### Stored data

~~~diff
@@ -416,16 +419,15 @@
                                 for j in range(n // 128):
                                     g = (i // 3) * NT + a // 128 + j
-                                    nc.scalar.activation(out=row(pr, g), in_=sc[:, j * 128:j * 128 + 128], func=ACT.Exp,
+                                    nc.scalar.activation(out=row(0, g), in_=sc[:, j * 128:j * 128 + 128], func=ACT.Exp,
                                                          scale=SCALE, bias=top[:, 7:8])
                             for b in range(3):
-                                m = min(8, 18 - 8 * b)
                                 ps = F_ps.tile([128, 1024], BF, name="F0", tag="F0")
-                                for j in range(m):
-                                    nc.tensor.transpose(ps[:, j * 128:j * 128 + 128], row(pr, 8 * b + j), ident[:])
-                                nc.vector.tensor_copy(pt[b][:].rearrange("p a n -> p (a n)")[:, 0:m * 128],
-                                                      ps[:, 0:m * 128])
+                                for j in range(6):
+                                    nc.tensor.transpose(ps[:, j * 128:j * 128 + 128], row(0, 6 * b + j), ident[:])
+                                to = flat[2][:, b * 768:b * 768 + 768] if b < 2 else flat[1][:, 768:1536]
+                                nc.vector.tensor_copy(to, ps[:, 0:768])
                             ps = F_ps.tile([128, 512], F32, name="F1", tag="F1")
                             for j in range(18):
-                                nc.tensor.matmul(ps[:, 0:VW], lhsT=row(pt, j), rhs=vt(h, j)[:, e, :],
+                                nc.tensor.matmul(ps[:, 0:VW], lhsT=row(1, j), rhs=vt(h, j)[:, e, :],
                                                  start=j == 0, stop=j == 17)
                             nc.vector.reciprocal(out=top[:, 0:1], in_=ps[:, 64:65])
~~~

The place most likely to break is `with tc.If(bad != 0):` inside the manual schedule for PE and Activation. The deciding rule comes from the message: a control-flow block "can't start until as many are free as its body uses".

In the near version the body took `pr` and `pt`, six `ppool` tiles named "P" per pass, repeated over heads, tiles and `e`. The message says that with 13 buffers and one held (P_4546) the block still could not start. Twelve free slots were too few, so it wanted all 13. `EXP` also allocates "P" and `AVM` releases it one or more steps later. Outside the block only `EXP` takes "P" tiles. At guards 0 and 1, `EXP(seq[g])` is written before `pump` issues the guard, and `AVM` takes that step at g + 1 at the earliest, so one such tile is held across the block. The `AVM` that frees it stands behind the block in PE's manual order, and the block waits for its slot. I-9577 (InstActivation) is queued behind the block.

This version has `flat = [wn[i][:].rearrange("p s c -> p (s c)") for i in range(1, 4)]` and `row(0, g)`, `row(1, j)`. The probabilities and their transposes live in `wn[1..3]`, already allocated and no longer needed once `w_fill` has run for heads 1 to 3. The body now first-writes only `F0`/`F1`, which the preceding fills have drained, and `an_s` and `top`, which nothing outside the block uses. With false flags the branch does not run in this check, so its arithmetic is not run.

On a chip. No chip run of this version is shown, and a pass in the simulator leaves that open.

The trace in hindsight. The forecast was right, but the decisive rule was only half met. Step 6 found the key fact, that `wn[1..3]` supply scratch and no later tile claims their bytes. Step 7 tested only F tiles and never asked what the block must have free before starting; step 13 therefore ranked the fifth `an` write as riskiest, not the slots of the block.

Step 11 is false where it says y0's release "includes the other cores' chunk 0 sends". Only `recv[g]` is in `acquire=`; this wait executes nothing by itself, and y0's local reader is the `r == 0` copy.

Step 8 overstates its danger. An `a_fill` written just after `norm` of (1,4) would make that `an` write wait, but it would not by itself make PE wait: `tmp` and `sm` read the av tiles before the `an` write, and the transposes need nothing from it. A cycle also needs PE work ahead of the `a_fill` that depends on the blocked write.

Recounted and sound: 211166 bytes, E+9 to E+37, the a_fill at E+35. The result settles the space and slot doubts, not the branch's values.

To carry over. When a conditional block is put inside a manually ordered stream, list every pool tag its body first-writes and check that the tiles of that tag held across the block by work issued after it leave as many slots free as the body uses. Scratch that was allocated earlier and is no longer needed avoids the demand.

...

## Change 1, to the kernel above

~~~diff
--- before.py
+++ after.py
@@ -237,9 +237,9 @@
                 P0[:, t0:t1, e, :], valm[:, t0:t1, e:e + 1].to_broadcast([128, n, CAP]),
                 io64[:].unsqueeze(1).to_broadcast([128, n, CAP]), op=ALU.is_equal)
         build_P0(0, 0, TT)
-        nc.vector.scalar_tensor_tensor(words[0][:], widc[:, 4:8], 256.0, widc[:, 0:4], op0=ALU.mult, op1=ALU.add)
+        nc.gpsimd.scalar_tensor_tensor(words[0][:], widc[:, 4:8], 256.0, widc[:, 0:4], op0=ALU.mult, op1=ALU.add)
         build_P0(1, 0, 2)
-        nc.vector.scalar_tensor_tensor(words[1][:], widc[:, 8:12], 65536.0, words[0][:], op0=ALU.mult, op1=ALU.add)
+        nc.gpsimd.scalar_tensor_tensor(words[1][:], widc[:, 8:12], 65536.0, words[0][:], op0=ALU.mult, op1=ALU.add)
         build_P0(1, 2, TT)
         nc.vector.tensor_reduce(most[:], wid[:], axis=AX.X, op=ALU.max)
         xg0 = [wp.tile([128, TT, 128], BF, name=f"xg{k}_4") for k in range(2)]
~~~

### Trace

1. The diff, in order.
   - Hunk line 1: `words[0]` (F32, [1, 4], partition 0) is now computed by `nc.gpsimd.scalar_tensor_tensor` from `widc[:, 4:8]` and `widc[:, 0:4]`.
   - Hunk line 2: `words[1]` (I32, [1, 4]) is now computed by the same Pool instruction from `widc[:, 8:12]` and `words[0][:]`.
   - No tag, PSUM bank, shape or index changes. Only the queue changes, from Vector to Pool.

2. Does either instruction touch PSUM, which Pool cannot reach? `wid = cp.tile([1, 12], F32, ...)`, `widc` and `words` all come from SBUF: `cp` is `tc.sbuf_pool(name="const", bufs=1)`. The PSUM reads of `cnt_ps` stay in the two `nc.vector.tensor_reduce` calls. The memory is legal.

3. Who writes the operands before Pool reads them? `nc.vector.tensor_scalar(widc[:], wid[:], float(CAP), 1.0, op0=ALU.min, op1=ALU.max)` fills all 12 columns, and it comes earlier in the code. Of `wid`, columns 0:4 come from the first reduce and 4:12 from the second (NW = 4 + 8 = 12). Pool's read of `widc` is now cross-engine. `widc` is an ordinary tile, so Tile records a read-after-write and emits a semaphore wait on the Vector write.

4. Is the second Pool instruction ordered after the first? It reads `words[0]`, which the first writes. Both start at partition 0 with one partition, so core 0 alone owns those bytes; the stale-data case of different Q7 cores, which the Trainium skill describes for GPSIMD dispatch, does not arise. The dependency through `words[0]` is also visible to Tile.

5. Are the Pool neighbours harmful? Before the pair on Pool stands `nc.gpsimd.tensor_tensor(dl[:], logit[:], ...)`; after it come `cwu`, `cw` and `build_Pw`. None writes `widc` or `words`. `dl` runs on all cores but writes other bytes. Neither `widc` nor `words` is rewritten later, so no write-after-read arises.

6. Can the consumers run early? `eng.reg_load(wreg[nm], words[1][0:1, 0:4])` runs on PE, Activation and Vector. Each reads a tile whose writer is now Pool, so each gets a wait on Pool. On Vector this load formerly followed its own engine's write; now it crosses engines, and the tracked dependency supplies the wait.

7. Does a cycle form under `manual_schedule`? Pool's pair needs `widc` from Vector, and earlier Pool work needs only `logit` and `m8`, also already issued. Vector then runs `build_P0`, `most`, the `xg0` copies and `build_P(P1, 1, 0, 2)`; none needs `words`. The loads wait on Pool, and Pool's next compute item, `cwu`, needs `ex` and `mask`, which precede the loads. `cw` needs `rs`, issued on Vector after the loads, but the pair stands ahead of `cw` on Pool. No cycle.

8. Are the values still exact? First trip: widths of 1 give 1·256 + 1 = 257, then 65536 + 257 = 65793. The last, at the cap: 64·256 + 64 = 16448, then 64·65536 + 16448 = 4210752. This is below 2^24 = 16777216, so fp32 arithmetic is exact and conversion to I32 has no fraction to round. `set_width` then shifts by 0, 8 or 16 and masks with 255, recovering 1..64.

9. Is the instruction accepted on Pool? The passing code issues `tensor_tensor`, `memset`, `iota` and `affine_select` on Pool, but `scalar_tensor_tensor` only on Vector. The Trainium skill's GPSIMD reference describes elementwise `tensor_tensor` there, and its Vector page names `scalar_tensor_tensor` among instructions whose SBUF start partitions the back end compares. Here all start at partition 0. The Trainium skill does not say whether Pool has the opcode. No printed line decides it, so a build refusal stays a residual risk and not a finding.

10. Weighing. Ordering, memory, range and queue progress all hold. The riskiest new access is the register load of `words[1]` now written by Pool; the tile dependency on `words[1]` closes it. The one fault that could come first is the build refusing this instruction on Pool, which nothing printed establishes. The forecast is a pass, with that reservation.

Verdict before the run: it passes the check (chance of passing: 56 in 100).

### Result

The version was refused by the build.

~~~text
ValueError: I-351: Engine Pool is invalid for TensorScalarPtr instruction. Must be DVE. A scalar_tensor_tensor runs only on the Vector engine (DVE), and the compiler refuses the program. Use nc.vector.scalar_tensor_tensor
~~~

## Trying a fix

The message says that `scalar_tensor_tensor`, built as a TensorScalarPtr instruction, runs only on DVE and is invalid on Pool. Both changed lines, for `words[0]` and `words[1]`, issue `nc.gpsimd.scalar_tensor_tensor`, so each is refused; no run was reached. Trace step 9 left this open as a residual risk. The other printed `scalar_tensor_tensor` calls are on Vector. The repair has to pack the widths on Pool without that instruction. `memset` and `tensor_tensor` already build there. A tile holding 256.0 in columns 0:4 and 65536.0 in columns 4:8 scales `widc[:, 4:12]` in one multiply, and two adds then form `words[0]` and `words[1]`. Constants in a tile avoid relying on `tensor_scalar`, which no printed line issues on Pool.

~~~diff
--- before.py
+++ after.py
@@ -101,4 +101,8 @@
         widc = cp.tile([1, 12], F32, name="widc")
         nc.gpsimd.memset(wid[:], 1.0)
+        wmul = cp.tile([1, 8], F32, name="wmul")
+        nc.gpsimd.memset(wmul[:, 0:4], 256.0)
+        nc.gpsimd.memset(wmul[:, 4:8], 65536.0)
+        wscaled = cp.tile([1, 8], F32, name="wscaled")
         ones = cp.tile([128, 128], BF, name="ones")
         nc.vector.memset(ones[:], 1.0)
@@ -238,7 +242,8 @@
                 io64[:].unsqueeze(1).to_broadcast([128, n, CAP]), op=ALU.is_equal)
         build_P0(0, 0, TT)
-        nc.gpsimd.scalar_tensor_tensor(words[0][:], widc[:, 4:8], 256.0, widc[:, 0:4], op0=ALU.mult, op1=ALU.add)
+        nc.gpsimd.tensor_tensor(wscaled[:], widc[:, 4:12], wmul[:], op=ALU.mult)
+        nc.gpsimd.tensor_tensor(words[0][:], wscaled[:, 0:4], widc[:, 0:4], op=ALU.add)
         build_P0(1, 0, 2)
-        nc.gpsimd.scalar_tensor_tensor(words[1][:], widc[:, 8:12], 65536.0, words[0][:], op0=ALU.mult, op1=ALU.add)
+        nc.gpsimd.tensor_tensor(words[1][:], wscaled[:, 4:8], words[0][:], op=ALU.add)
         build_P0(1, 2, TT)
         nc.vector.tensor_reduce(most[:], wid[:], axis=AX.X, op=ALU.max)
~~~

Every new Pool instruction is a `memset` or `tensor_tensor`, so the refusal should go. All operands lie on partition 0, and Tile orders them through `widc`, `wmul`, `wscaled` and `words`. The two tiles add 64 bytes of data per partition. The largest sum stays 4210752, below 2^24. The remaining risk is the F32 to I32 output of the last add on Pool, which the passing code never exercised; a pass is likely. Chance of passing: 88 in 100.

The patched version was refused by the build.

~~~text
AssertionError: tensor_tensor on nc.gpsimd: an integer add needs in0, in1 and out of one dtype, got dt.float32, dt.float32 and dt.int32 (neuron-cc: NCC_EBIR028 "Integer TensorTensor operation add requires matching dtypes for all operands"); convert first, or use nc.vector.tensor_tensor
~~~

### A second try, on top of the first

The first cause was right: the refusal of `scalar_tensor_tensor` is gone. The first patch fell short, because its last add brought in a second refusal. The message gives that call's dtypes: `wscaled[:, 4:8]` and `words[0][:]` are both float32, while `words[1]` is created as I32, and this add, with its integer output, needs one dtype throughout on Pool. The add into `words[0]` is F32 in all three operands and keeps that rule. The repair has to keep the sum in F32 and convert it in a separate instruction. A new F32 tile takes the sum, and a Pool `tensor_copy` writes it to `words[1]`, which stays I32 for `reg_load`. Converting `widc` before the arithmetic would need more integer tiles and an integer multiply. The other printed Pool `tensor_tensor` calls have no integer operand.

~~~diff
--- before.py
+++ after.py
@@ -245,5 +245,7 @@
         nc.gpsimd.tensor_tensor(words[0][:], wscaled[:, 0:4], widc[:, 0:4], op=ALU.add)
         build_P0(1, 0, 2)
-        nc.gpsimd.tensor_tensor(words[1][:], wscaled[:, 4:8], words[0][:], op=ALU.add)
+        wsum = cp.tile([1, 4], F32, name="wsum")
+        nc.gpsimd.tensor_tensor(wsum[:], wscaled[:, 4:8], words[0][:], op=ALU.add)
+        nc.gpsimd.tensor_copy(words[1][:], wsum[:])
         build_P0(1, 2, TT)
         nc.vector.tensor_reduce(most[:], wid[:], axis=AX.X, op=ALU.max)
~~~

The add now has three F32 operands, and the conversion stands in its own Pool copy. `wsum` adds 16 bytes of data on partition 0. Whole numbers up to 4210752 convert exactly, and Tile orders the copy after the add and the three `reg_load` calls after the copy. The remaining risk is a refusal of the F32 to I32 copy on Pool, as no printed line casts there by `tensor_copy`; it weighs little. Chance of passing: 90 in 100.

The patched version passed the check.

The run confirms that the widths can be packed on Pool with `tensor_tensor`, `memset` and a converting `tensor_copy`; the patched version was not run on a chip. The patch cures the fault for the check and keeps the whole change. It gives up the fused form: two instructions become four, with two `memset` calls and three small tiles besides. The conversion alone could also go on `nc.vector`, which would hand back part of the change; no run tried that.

### ASSIGNMENT
From the line holding "The place most" to the line holding "On a chip. No", inclusive, restate each line above exactly as written.

### EXERCISE SOLUTION
The place most likely to break is `with tc.If(bad != 0):` inside the manual schedule for PE and Activation. The deciding rule comes from the message: a control-flow block "can't start until as many are free as its body uses".

In the near version the body took `pr` and `pt`, six `ppool` tiles named "P" per pass, repeated over heads, tiles and `e`. The message says that with 13 buffers and one held (P_4546) the block still could not start. Twelve free slots were too few, so it wanted all 13. `EXP` also allocates "P" and `AVM` releases it one or more steps later. Outside the block only `EXP` takes "P" tiles. At guards 0 and 1, `EXP(seq[g])` is written before `pump` issues the guard, and `AVM` takes that step at g + 1 at the earliest, so one such tile is held across the block. The `AVM` that frees it stands behind the block in PE's manual order, and the block waits for its slot. I-9577 (InstActivation) is queued behind the block.

This version has `flat = [wn[i][:].rearrange("p s c -> p (s c)") for i in range(1, 4)]` and `row(0, g)`, `row(1, j)`. The probabilities and their transposes live in `wn[1..3]`, already allocated and no longer needed once `w_fill` has run for heads 1 to 3. The body now first-writes only `F0`/`F1`, which the preceding fills have drained, and `an_s` and `top`, which nothing outside the block uses. With false flags the branch does not run in this check, so its arithmetic is not run.

On a chip. No chip run of this version is shown, and a pass in the simulator leaves that open.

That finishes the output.